Learning objectives:

  • Describe the concept of beneficial electrification
  • Identify and describe energy code provisions that promote beneficial
    electrification
  • Understand relevant requirements from the Fire Code of New York
    State
  • Describe the various systems involved in NYStretch and IECC Appendix
    RA

Electrifying the Energy Code (Commercial) – (Parts 1 & 2)

The first part of the program will cover IECC Appendix CA: Solar-Ready Zone along with related requirements including mandatory access and set back areas required by the Fire Code of New York State in Section 1204 Solar Photovoltaic Power Systems. This section will also discuss what it means to include a “collateral dead load” in gravity and lateral design calculations for the roof. The second part of the program will cover the EV Charging Station Capable requirements and provide detailed coverage of the five additional power distribution packages in NYStretch Appendix CC. A particular emphasis will be placed on how to accomplish the requirements for the more complex packages, including electrical energy monitoring and interoperable automated demand-response.

Learning objectives:

  • Describe the concept of beneficial electrification
  • Identify and describe energy code provisions that promote beneficial
    electrification
  • Understand relevant requirements from the Fire Code of New York
    State
  • Describe the various systems involved in NYStretch Appendix CC:
    Additional Power Distribution Packages.

The Energy Code and Existing Buildings (Residential) – (Parts 1 & 2)

This course will provide a review of IECC Chapter 5 [RE] provisions with an emphasis on situations where work performed on existing buildings requires them to meet the energy code like new construction. This includes additions, new thermal envelope assemblies built as part of an alteration, window replacements, new heating, cooling and duct systems, new service hot water systems, new lighting where 50 percent or more of the luminaires are replaced, changes from unconditioned to conditioned space, and commercial spaces converted to dwelling units. The course will provide numerous examples and ask attendees to identify the energy code requirements for each scenario.

Learning objectives:

  • Determine when construction in existing buildings needs to meet the
    energy code like new construction
  • Determine situations where exceptions apply
  • Utilize REScheck to document determine and document exceptions
  • Understand various prescriptive energy code requirements for
    existing building projects requiring compliance like new construction

The Energy Code and Existing Buildings (Commercial) – (Parts 1 & 2)
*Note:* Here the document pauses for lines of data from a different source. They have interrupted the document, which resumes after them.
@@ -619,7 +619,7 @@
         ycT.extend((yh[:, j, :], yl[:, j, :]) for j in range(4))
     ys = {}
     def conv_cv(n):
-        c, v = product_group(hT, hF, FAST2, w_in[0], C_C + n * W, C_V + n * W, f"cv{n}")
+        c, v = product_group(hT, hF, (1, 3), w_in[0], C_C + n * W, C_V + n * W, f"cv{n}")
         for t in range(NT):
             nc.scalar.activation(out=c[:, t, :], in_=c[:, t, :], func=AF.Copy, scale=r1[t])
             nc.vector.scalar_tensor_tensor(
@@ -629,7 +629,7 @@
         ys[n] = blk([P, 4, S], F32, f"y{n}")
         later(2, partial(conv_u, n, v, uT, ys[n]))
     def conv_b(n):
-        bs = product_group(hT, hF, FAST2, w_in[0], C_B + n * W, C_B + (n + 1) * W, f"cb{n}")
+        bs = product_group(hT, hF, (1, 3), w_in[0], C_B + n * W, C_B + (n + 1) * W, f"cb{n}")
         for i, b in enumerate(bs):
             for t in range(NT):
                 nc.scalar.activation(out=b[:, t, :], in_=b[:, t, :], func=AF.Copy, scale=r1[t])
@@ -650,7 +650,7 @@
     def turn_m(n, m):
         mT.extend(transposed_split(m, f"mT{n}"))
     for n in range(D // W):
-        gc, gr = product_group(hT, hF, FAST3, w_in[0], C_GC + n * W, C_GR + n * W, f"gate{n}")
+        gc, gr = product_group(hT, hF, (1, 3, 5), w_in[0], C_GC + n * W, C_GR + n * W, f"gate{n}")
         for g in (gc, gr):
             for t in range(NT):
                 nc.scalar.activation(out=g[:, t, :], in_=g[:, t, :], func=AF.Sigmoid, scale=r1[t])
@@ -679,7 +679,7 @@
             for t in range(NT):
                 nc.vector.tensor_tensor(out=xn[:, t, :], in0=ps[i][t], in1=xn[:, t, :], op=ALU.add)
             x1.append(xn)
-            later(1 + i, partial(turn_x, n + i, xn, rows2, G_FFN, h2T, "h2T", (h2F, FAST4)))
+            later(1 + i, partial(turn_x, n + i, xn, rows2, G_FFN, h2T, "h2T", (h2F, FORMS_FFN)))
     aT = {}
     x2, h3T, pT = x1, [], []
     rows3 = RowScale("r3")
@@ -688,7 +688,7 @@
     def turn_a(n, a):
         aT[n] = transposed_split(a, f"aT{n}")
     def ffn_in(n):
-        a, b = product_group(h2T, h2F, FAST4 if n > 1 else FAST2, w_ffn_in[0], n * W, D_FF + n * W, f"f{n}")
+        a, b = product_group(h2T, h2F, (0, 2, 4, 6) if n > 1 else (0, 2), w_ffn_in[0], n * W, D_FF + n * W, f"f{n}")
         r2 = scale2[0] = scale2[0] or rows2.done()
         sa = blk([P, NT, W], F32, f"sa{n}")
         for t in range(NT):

This course will provide a review of IECC Chapter 5 [CE] provisions with an emphasis on situations where work performed on existing buildings requires them to meet the energy code like new construction. This includes additions, new thermal envelope assemblies built as part of an alteration, window replacements, new heating, cooling, and duct systems, new service hot water systems, new lighting where 10 percent or more of the luminaires are replaced, changes from unconditioned to conditioned space, and commercial spaces converted to dwelling units. The course will provide numerous examples and ask attendees to identify the energy code requirements for each scenario.

Learning objectives:

  • Determine when construction in existing buildings needs to meet the
    energy code like new construction
  • Determine situations where exceptions apply
  • Understand various prescriptive energy code requirements for
    existing building projects requiring compliance like new construction
  • Describe documentation necessary to take the historic buildings
    exemption

Foam Without Flames – Reduced Thermal Bridging and Fire-Rated Assemblies – (Parts 1 & 2)

Reducing thermal bridging is one of the keys to reducing energy waste in buildings and, to that end, the prescriptive energy code contains requirements for continuous insulation for roofs, above- and below-grade walls, and mass floors. This program will provide an overview of the thermal envelope requirements in the ECCCNYS [CE] and NYStretch [CE] as they relate to continuous insulation. This will be followed by a discussion the types of construction as categorized by the Building Code of New York State (Types I, II, III, IV, V) and associated fire-resistance rating requirements and fire separation distance requirements, and NFPA 285 test for vertical and lateral flame spread as they relate to exterior foam applications.

Learning objectives:

  • Understand the impact of thermal bridging on building energy
    performance
  • Describe the prescriptive requirements in the commercial IECC for
    continuous insulation
  • Determine fire-resistance rating and fire separation distance
    requirements in the context of using continuous insulation
  • Locate third-party testing documentation related to product testing
    for flame spread

Don’t Be Left Exposed – Meeting the Energy Code with the Safe Use of Foam Insulation – (Parts 1 & 2)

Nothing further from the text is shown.